Enable only the specific event domains necessary for your current task:

# GOOD: Enable only what you need
await page.enable_network_events()  # Only enable network events

# BAD: Enabling unnecessary events creates overhead
await page.enable_page_events()
await page.enable_network_events()
await page.enable_dom_events()
await page.enable_fetch_events()

Each enabled event domain adds processing overhead as events are continuously monitored and processed.

Domain Relationships

Understanding Pydoll's domain architecture helps clarify how the Page Domain fits into the library's broader ecosystem. The relationship between domains forms a natural hierarchy of responsibilities.

graph LR
    Browser["Browser Domain<br>(Browser management)"]
    Page["Page Domain<br>(Page interaction)"]
    Element["WebElement Domain<br>(Element interaction)"]

    Browser -->|"creates and manages"| Page
    Page -->|"locates and creates"| Element

The Browser Domain sits at the top of the hierarchy, responsible for browser lifecycle, connection management, and global configuration. It serves as the initial entry point for any automation with Pydoll. This domain creates and manages page instances, providing the necessary environment for navigation.

The Page Domain acts as the crucial intermediary, operating within the context of a specific browser. It exposes methods for navigation, content interaction, JavaScript execution, and event handling. A fundamental aspect is its ability to locate elements within the page and create WebElement instances.

The WebElement Domain represents specific DOM elements. Each WebElement belongs to a page and provides specialized methods for interactions such as clicking, typing, or retrieving properties. While WebElements are separate entities, they always operate within the context of the page that created them.

This layered architecture provides several benefits:

  • Separation of Concerns: Each domain has a clear, well-defined purpose
  • Reusability: Components can be used independently when needed
  • Ease of Use: The API follows a natural flow from browser → page → element
  • Flexibility: Multiple pages can operate within a single browser with independent states

Understanding these domain relationships allows you to create more efficient and well-structured automation with Pydoll.

Network Monitoring

The Page domain implements a sophisticated network monitoring system through event collection, log storage, and response analysis.

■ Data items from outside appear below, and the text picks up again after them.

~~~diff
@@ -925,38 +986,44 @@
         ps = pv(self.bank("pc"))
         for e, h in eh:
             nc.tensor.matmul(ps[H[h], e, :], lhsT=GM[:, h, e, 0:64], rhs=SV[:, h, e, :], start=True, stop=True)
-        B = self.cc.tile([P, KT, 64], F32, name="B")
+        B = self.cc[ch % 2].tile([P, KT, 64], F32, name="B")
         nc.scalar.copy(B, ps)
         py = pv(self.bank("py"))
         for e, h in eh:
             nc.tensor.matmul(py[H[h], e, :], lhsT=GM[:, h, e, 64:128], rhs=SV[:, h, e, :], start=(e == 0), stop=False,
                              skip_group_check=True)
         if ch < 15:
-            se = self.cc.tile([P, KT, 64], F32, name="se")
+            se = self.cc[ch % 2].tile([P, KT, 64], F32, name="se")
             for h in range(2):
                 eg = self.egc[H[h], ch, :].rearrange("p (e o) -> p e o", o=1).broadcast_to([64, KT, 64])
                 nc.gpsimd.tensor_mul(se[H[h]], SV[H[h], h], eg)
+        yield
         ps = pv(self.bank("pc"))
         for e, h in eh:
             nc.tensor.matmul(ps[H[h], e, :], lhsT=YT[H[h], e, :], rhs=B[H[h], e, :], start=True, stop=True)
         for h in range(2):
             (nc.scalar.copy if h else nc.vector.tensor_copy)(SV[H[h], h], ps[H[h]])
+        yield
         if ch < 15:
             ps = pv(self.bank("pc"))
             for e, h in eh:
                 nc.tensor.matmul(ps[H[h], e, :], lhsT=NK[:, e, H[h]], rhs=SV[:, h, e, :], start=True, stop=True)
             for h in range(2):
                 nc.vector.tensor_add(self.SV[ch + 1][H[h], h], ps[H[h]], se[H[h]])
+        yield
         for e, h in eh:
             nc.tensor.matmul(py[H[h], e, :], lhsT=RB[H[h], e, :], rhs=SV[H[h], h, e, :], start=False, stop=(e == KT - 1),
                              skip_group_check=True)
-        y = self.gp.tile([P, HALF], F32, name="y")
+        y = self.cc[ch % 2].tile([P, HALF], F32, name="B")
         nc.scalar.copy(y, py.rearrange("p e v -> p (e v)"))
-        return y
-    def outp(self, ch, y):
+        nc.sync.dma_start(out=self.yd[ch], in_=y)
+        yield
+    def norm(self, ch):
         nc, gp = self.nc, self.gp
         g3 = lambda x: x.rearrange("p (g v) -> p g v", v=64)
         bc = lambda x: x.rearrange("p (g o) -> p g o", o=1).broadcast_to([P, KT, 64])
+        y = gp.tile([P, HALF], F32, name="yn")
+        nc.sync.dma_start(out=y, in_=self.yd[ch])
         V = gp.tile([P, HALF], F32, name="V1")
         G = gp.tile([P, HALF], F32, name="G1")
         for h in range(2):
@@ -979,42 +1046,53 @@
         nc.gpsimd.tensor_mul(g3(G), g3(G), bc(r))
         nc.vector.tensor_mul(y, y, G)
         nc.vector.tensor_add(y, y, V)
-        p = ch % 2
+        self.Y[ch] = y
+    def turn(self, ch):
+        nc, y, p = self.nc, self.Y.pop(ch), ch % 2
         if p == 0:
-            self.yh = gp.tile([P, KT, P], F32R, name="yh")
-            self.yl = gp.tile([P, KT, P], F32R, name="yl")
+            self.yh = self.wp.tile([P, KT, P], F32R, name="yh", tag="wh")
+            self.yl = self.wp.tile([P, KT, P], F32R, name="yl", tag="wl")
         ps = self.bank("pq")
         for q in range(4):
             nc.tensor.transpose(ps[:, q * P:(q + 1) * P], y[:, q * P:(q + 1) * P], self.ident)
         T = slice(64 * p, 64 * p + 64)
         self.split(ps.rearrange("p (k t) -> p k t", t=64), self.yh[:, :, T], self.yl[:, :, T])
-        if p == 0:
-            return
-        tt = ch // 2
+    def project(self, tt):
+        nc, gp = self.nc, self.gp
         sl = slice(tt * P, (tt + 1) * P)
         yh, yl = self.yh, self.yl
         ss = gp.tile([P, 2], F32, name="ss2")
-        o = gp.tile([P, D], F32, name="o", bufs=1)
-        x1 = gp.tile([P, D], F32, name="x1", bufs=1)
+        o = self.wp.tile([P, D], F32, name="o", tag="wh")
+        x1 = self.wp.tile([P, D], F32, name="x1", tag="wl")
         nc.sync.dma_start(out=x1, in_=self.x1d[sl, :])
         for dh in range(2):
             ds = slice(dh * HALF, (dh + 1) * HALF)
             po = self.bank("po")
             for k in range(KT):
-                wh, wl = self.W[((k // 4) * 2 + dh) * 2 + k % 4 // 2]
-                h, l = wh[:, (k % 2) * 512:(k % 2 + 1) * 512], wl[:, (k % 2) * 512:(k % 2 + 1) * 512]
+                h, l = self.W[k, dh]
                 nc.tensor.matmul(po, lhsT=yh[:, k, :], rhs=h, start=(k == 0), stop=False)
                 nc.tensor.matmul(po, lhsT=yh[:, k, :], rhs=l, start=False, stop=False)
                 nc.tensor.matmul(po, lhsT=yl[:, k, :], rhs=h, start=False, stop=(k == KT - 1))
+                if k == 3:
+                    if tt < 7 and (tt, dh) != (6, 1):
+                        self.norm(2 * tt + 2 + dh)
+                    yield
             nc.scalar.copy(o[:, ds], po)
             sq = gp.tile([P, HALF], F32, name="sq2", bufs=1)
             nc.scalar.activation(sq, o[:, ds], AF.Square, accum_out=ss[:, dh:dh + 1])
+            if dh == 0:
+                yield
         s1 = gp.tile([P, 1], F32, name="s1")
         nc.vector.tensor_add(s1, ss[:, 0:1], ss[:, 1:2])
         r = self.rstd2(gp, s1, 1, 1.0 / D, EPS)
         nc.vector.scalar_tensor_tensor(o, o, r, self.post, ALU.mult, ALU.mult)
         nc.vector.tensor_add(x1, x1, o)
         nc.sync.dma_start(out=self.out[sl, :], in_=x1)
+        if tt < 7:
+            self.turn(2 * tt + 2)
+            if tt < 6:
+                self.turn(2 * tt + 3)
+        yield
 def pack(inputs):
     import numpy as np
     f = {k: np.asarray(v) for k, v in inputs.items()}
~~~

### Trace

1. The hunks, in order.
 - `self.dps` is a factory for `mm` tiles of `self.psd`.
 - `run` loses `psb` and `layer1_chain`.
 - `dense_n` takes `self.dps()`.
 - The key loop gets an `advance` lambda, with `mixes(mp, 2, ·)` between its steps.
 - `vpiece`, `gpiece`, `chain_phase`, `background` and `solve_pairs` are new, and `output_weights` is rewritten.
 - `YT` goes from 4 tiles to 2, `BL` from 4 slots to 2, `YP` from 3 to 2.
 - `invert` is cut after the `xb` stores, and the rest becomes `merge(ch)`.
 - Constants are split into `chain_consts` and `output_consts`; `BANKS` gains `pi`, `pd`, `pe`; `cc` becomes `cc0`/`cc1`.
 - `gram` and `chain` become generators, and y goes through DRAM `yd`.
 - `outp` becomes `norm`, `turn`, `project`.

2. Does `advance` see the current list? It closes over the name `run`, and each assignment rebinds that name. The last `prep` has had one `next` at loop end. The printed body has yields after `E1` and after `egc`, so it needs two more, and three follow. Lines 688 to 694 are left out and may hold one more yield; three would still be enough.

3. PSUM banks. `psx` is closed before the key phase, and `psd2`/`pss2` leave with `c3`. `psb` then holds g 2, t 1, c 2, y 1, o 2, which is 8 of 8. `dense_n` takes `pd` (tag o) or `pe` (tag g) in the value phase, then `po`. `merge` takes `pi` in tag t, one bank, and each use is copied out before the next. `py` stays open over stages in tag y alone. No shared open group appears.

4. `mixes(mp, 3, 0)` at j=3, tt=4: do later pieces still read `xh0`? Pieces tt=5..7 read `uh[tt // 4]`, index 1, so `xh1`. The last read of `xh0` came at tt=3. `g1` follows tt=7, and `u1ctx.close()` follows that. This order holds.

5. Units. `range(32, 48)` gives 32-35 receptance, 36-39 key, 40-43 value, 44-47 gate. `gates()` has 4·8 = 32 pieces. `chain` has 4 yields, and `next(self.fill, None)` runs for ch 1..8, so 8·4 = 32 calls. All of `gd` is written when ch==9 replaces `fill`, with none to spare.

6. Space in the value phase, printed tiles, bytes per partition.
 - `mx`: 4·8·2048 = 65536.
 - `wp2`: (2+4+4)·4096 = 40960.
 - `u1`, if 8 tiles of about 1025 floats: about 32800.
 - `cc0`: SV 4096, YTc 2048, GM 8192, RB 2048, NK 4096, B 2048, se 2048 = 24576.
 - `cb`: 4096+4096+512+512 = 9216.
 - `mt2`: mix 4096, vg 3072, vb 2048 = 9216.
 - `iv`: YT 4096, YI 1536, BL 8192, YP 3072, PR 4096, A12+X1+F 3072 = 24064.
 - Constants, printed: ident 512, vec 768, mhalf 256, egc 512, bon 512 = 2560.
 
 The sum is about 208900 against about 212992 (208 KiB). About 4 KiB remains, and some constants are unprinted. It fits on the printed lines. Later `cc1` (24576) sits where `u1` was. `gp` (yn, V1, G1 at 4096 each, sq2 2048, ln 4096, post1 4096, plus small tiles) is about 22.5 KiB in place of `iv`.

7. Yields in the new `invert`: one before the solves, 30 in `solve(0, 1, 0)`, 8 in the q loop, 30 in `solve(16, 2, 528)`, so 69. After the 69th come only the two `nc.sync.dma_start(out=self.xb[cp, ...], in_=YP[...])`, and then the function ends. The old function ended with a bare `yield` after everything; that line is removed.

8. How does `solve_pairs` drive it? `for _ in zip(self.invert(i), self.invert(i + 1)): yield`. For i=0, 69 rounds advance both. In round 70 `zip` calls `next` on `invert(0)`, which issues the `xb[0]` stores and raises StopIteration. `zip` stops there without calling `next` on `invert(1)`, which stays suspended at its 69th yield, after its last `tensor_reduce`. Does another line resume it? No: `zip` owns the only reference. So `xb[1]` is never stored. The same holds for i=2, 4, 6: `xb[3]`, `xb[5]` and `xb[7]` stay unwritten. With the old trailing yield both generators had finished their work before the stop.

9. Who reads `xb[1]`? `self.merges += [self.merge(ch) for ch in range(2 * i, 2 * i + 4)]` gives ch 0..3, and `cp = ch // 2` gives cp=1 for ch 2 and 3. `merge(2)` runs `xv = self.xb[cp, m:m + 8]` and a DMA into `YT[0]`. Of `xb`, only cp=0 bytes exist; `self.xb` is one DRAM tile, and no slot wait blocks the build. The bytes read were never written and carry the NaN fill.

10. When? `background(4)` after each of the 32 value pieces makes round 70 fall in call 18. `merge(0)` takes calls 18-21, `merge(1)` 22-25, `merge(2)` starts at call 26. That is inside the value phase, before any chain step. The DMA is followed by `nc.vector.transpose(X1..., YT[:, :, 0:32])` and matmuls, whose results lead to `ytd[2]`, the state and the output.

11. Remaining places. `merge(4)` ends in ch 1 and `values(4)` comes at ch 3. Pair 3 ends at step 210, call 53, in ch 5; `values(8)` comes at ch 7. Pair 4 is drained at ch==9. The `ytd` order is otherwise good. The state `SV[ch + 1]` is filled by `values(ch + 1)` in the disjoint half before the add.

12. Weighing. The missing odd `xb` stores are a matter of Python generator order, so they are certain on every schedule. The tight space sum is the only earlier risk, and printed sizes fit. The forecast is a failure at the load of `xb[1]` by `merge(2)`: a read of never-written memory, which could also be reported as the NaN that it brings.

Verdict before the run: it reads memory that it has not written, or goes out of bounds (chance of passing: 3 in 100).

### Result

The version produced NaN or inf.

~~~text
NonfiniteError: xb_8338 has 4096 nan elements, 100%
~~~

This enables powerful network analysis capabilities:

# Enable network events
await page.enable_network_events()

# Perform some action that triggers network requests
await page.go_to("https://example.com")

# Get network logs matching specific patterns
api_logs = await page.get_network_logs(matches=["api", "graphql"])

# Get response bodies for specific requests
json_responses = await page.get_network_response_bodies(matches=["api/data"])

# Get a specific response body by request ID
request_id = api_logs[0]['params']['requestId']
body, is_base64 = await page.get_network_response_body(request_id)

Network Analysis Use Cases

Network monitoring capabilities enable: - API response validation - Performance analysis - Data extraction from XHR responses - Debugging request/response cycles

The implementation leverages two key components:

  1. Event Monitoring: Stores network events in a connection handler buffer
  2. Response Retrieval: Uses the Network domain to fetch response bodies when needed

Conclusion

The Page domain is the central workspace for most Pydoll automation tasks. Its sophisticated architecture integrates multiple CDP domains into a unified API that simplifies complex automation scenarios while maintaining the full power of the Chrome DevTools Protocol.

The domain's design leverages several architectural patterns: - Inheritance and composition for code organization - Command pattern for CDP communication - Observer pattern for event handling - Factory pattern for element creation - Context managers for resource management

By understanding the Page domain's architecture, capabilities, and patterns, you can create sophisticated browser automation scripts that effectively handle navigation, interaction, events, and state management.